12.) Any words of advice for people who do not think their setup is as good as it could be? What is your most successful layout for a table or booth. Be as general or specific as you want.
I would say, whatever you do, make sure it is the pieces at your booth that you are highlighting. You art should be the centerpiece, not the stuff around it, though done in the right way props and the like can be used to augment the story your art is telling.
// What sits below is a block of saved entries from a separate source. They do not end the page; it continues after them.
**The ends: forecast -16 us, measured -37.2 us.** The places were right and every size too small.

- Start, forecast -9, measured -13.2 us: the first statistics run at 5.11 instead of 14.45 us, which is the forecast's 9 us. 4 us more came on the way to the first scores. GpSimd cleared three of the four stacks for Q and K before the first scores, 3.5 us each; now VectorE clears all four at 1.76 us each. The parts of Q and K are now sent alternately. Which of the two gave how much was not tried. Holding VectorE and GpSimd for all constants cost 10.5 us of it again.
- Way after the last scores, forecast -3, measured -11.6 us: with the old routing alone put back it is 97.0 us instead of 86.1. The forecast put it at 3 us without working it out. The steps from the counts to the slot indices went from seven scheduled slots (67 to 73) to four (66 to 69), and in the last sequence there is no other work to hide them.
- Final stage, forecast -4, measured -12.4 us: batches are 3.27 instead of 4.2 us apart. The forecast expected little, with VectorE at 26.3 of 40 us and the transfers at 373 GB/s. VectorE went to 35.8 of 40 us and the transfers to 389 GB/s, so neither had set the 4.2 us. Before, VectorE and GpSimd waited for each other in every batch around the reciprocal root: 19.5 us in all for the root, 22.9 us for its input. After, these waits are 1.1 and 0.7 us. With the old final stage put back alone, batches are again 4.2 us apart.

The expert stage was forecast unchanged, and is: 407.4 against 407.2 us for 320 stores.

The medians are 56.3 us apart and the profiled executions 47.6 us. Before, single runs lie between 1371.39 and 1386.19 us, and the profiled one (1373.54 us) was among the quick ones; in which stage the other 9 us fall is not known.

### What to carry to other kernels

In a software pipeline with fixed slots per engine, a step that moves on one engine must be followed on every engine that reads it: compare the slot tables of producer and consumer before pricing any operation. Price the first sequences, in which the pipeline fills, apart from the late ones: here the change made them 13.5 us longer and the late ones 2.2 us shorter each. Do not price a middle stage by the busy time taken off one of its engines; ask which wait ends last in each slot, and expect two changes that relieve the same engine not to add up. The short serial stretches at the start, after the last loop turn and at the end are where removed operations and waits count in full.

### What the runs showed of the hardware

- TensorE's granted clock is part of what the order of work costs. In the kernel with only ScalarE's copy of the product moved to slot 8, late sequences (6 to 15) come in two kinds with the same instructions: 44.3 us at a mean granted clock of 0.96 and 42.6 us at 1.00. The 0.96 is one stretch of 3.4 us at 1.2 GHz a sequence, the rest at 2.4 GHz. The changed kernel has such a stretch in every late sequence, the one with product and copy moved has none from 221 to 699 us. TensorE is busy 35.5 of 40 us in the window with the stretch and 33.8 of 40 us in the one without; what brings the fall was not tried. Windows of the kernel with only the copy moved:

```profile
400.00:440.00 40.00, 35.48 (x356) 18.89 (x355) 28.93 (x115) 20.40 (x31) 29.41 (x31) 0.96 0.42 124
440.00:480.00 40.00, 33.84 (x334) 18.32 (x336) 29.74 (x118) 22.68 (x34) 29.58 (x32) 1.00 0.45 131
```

I would also say it's nice to do something a bit different. For some reason the white and black velvet busts get really boring to me. I've seen countless booths with tons of these lined up with beaded jewelry on them, and I don't remember them. I like to see something a bit different. They now make really cool wood and linen busts in all kinds of natural tones which I personally love. I would invest in good lighting and good, clear, signage so that people can easily spot you out of a crowd of tables and will remember you. Don't expect yourself to have the perfect booth the first go around. I have plans for a completely different booth set up for the next time I am in a fair or a show.

13.) Any closing remarks?

The most important piece of wisdom that I got recently from my aunt, a professional photographer, was to remember that you are not your art. Remembering that I do many things in my life, not just my art, is really important, and that if someone rejects my art, they have not rejected me. When I remember this, it's easier for me to put my work out there, get advice and feedback (positive and negative) and improve. I hope for everyone out there trying to make a living from their art that have the courage and humbleness to keep putting there work out there-because it truly is a gift!